Reproduce the entire listing below verbatim.

*** Opening DATA RECORDS ***

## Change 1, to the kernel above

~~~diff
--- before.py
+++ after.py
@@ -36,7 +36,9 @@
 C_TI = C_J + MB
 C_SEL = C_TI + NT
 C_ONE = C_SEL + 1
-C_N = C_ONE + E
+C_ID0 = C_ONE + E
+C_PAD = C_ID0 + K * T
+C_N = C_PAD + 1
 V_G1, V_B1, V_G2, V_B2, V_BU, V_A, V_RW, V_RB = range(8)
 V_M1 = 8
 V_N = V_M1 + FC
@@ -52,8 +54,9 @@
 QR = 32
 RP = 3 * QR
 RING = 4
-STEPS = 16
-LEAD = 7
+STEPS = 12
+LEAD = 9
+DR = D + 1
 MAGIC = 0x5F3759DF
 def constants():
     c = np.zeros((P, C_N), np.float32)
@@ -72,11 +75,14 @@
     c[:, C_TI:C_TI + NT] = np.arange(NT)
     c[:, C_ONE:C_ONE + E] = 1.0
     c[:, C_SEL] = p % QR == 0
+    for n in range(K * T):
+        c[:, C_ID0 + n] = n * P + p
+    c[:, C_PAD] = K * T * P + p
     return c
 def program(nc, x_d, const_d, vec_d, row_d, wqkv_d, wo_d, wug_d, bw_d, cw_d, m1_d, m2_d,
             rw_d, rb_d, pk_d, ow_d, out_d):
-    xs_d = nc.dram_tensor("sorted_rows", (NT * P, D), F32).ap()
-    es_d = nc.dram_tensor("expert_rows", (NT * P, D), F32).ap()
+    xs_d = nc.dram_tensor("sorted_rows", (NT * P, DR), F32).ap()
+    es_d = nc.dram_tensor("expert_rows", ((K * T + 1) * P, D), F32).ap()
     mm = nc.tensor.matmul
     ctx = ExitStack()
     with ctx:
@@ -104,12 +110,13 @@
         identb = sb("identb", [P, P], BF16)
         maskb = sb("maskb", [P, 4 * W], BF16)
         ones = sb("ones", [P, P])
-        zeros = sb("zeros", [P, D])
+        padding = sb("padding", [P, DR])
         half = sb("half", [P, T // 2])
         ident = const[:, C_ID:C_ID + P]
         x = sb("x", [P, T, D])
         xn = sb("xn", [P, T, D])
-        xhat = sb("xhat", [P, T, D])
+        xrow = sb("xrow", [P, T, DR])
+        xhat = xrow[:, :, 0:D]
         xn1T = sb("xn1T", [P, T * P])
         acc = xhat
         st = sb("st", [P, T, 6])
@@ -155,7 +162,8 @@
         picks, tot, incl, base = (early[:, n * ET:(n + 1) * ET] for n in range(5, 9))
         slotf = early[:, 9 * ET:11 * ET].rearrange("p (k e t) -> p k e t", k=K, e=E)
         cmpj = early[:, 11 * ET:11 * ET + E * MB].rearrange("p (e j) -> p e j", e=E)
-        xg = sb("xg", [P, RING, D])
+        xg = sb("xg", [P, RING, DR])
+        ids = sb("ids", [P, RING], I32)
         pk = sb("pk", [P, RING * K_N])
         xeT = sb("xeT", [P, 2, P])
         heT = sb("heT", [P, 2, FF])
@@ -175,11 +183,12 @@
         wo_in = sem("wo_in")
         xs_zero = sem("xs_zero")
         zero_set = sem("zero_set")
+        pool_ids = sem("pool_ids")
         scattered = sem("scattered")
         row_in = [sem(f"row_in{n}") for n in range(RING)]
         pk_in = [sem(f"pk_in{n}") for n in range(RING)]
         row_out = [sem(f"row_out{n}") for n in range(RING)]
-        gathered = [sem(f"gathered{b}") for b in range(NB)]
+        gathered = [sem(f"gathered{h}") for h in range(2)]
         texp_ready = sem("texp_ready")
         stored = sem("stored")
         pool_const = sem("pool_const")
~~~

*** Closing DATA RECORDS ***

• RESULT OF THE TASK:
## Change 1, to the kernel above

~~~diff
--- before.py
+++ after.py
@@ -36,7 +36,9 @@
 C_TI = C_J + MB
 C_SEL = C_TI + NT
 C_ONE = C_SEL + 1
-C_N = C_ONE + E
+C_ID0 = C_ONE + E
+C_PAD = C_ID0 + K * T
+C_N = C_PAD + 1
 V_G1, V_B1, V_G2, V_B2, V_BU, V_A, V_RW, V_RB = range(8)
 V_M1 = 8
 V_N = V_M1 + FC
@@ -52,8 +54,9 @@
 QR = 32
 RP = 3 * QR
 RING = 4
-STEPS = 16
-LEAD = 7
+STEPS = 12
+LEAD = 9
+DR = D + 1
 MAGIC = 0x5F3759DF
 def constants():
     c = np.zeros((P, C_N), np.float32)
@@ -72,11 +75,14 @@
     c[:, C_TI:C_TI + NT] = np.arange(NT)
     c[:, C_ONE:C_ONE + E] = 1.0
     c[:, C_SEL] = p % QR == 0
+    for n in range(K * T):
+        c[:, C_ID0 + n] = n * P + p
+    c[:, C_PAD] = K * T * P + p
     return c
 def program(nc, x_d, const_d, vec_d, row_d, wqkv_d, wo_d, wug_d, bw_d, cw_d, m1_d, m2_d,
             rw_d, rb_d, pk_d, ow_d, out_d):
-    xs_d = nc.dram_tensor("sorted_rows", (NT * P, D), F32).ap()
-    es_d = nc.dram_tensor("expert_rows", (NT * P, D), F32).ap()
+    xs_d = nc.dram_tensor("sorted_rows", (NT * P, DR), F32).ap()
+    es_d = nc.dram_tensor("expert_rows", ((K * T + 1) * P, D), F32).ap()
     mm = nc.tensor.matmul
     ctx = ExitStack()
     with ctx:
@@ -104,12 +110,13 @@
         identb = sb("identb", [P, P], BF16)
         maskb = sb("maskb", [P, 4 * W], BF16)
         ones = sb("ones", [P, P])
-        zeros = sb("zeros", [P, D])
+        padding = sb("padding", [P, DR])
         half = sb("half", [P, T // 2])
         ident = const[:, C_ID:C_ID + P]
         x = sb("x", [P, T, D])
         xn = sb("xn", [P, T, D])
-        xhat = sb("xhat", [P, T, D])
+        xrow = sb("xrow", [P, T, DR])
+        xhat = xrow[:, :, 0:D]
         xn1T = sb("xn1T", [P, T * P])
         acc = xhat
         st = sb("st", [P, T, 6])
@@ -155,7 +162,8 @@
         picks, tot, incl, base = (early[:, n * ET:(n + 1) * ET] for n in range(5, 9))
         slotf = early[:, 9 * ET:11 * ET].rearrange("p (k e t) -> p k e t", k=K, e=E)
         cmpj = early[:, 11 * ET:11 * ET + E * MB].rearrange("p (e j) -> p e j", e=E)
-        xg = sb("xg", [P, RING, D])
+        xg = sb("xg", [P, RING, DR])
+        ids = sb("ids", [P, RING], I32)
         pk = sb("pk", [P, RING * K_N])
         xeT = sb("xeT", [P, 2, P])
         heT = sb("heT", [P, 2, FF])
@@ -175,11 +183,12 @@
         wo_in = sem("wo_in")
         xs_zero = sem("xs_zero")
         zero_set = sem("zero_set")
+        pool_ids = sem("pool_ids")
         scattered = sem("scattered")
         row_in = [sem(f"row_in{n}") for n in range(RING)]
         pk_in = [sem(f"pk_in{n}") for n in range(RING)]
         row_out = [sem(f"row_out{n}") for n in range(RING)]
-        gathered = [sem(f"gathered{b}") for b in range(NB)]
+        gathered = [sem(f"gathered{h}") for h in range(2)]
         texp_ready = sem("texp_ready")
         stored = sem("stored")
         pool_const = sem("pool_const")
~~~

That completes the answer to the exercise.